The actual effect is similar to a mass participation content creation contest. Users compete to study the project, publish in-depth analysis or unique insights, aiming to reach the ranking to gain returns; the project team gains a large amount of high-quality UGC (user-generated content) at a relatively low cost (such as promising token airdrops or prizes for top-ranking users). These contents are shared by users on public platforms like Twitter, often having more dissemination power and persuasiveness — after all, this is not cold advertising, but the real voices of community members (even with incentive factors, the content is user-created). This model is called "Proof-of-Attention" in the social version: those who rank high on the leaderboard are seen as providing high-value information, thus receiving deserved rewards.
Whether this approach is labeled as InfoFi or SocialFi, it is actually reshaping the way projects are propagated. Marketing is no longer entirely dominated by centralized teams, but becomes a community-driven collective creation. The role of the project team also changes from traditional ad sponsors to initiators and reward providers of community activities.

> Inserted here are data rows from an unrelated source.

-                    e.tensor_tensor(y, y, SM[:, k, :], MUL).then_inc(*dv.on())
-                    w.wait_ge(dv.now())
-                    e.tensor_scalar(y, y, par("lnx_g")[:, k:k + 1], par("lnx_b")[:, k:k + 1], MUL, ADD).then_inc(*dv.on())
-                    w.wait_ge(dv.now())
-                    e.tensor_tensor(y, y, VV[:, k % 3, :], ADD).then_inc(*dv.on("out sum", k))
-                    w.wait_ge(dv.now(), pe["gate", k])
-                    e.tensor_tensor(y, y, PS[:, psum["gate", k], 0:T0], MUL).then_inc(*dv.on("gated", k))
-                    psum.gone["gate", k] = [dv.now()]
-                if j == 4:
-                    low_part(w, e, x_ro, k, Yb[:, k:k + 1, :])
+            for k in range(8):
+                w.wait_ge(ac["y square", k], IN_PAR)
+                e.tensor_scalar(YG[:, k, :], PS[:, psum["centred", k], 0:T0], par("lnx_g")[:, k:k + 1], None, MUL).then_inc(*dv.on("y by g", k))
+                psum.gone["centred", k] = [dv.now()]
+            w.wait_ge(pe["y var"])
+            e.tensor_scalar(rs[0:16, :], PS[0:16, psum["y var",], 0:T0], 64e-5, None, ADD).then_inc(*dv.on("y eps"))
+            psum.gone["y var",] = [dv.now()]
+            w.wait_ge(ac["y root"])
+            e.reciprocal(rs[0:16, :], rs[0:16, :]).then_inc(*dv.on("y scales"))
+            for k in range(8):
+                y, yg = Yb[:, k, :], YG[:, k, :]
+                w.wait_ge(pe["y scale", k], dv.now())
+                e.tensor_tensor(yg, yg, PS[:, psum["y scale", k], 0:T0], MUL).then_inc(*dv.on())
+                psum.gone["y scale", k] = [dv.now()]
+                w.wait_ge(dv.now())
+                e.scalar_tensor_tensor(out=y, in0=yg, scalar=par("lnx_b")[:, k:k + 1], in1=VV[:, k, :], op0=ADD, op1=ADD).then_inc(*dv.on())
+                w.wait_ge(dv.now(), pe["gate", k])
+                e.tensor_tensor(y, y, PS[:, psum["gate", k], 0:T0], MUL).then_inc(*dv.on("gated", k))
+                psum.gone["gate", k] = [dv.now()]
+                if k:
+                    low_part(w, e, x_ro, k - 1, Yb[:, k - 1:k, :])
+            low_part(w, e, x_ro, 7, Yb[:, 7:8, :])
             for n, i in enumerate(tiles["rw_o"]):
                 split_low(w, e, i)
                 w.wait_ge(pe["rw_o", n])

In the InfoFi ecosystem, the role of traditional crypto KOLs also changes. On one hand, top KOLs still play a significant role: for example, figures like Vitalik, jesse.base, etc., still rank highly on the Yapper leaderboard, indicating that those with genuine insights and a large following can still lead the topic. On the other hand, these KOLs now face an open competition environment: every time they speak, their performance is objectively recorded and scored by the algorithm, with scores clearly visible. For genuine KOLs with valuable content, this is a positive incentive; however, those who previously relied solely on fame without producing substantial content may see their influence gradually weakened in the InfoFi mechanism. Because if they only post advertisement posts and don't get points, and don't actively participate in discussions, their ranking on the leaderboard will drop and they will be seen as "without substance." As a result, KOLs are forced to be more proactive and sincere in participating in community discussions, otherwise they may be overtaken by others.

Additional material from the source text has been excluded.